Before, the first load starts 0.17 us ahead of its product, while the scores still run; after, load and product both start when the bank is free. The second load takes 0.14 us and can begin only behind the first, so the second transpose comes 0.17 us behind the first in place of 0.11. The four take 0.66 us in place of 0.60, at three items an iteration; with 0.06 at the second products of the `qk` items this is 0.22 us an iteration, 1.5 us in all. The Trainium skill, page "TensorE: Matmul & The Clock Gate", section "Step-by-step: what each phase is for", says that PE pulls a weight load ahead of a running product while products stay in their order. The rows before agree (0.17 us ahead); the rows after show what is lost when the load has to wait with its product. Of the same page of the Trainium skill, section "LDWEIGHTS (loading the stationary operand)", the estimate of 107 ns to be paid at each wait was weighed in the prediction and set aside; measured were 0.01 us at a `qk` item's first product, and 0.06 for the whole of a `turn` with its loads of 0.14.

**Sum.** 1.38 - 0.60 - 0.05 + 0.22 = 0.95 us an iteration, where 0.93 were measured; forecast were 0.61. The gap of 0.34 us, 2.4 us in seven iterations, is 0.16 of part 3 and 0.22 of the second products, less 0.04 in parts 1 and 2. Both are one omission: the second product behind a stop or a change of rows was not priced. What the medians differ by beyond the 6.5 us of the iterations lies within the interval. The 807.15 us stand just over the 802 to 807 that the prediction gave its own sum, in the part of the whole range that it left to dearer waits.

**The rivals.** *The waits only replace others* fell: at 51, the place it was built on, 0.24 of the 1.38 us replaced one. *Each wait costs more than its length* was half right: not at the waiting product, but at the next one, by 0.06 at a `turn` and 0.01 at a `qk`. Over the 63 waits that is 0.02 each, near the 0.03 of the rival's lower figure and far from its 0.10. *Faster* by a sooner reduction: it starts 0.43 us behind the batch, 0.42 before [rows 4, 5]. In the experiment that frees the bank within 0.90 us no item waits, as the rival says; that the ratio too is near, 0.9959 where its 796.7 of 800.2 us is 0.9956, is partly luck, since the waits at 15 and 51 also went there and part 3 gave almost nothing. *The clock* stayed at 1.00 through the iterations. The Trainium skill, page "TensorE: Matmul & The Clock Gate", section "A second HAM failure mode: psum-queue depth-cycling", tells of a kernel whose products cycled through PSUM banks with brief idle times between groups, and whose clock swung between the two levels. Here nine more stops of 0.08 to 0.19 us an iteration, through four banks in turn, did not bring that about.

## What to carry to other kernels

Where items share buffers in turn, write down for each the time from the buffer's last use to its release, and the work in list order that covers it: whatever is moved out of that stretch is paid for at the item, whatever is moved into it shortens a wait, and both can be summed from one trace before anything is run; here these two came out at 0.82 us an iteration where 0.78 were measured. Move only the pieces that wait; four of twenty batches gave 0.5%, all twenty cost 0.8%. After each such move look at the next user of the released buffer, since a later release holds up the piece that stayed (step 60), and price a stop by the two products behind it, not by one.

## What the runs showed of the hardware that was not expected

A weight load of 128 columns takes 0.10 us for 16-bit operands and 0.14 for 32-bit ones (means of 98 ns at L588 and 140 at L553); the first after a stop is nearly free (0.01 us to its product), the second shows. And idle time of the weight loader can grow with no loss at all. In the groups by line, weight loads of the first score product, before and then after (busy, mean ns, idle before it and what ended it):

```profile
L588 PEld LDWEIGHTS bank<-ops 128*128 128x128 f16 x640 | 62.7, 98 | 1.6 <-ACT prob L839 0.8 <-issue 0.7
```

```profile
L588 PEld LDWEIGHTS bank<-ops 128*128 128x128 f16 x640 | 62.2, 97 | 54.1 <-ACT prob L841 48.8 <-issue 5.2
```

———

Would you please copy each line of the listing that contains the word "first"?

Before, the first load starts 0.17 us ahead of its product, while the scores still run; after, load and product both start when the bank is free. The second load takes 0.14 us and can begin only behind the first, so the second transpose comes 0.17 us behind the first in place of 0.11. The four take 0.66 us in place of 0.60, at three items an iteration; with 0.06 at the second products of the `qk` items this is 0.22 us an iteration, 1.5 us in all. The Trainium skill, page "TensorE: Matmul & The Clock Gate", section "Step-by-step: what each phase is for", says that PE pulls a weight load ahead of a running product while products stay in their order. The rows before agree (0.17 us ahead); the rows after show what is lost when the load has to wait with its product. Of the same page of the Trainium skill, section "LDWEIGHTS (loading the stationary operand)", the estimate of 107 ns to be paid at each wait was weighed in the prediction and set aside; measured were 0.01 us at a `qk` item's first product, and 0.06 for the whole of a `turn` with its loads of 0.14.
A weight load of 128 columns takes 0.10 us for 16-bit operands and 0.14 for 32-bit ones (means of 98 ns at L588 and 140 at L553); the first after a stop is nearly free (0.01 us to its product), the second shows. And idle time of the weight loader can grow with no loss at all. In the groups by line, weight loads of the first score product, before and then after (busy, mean ns, idle before it and what ended it):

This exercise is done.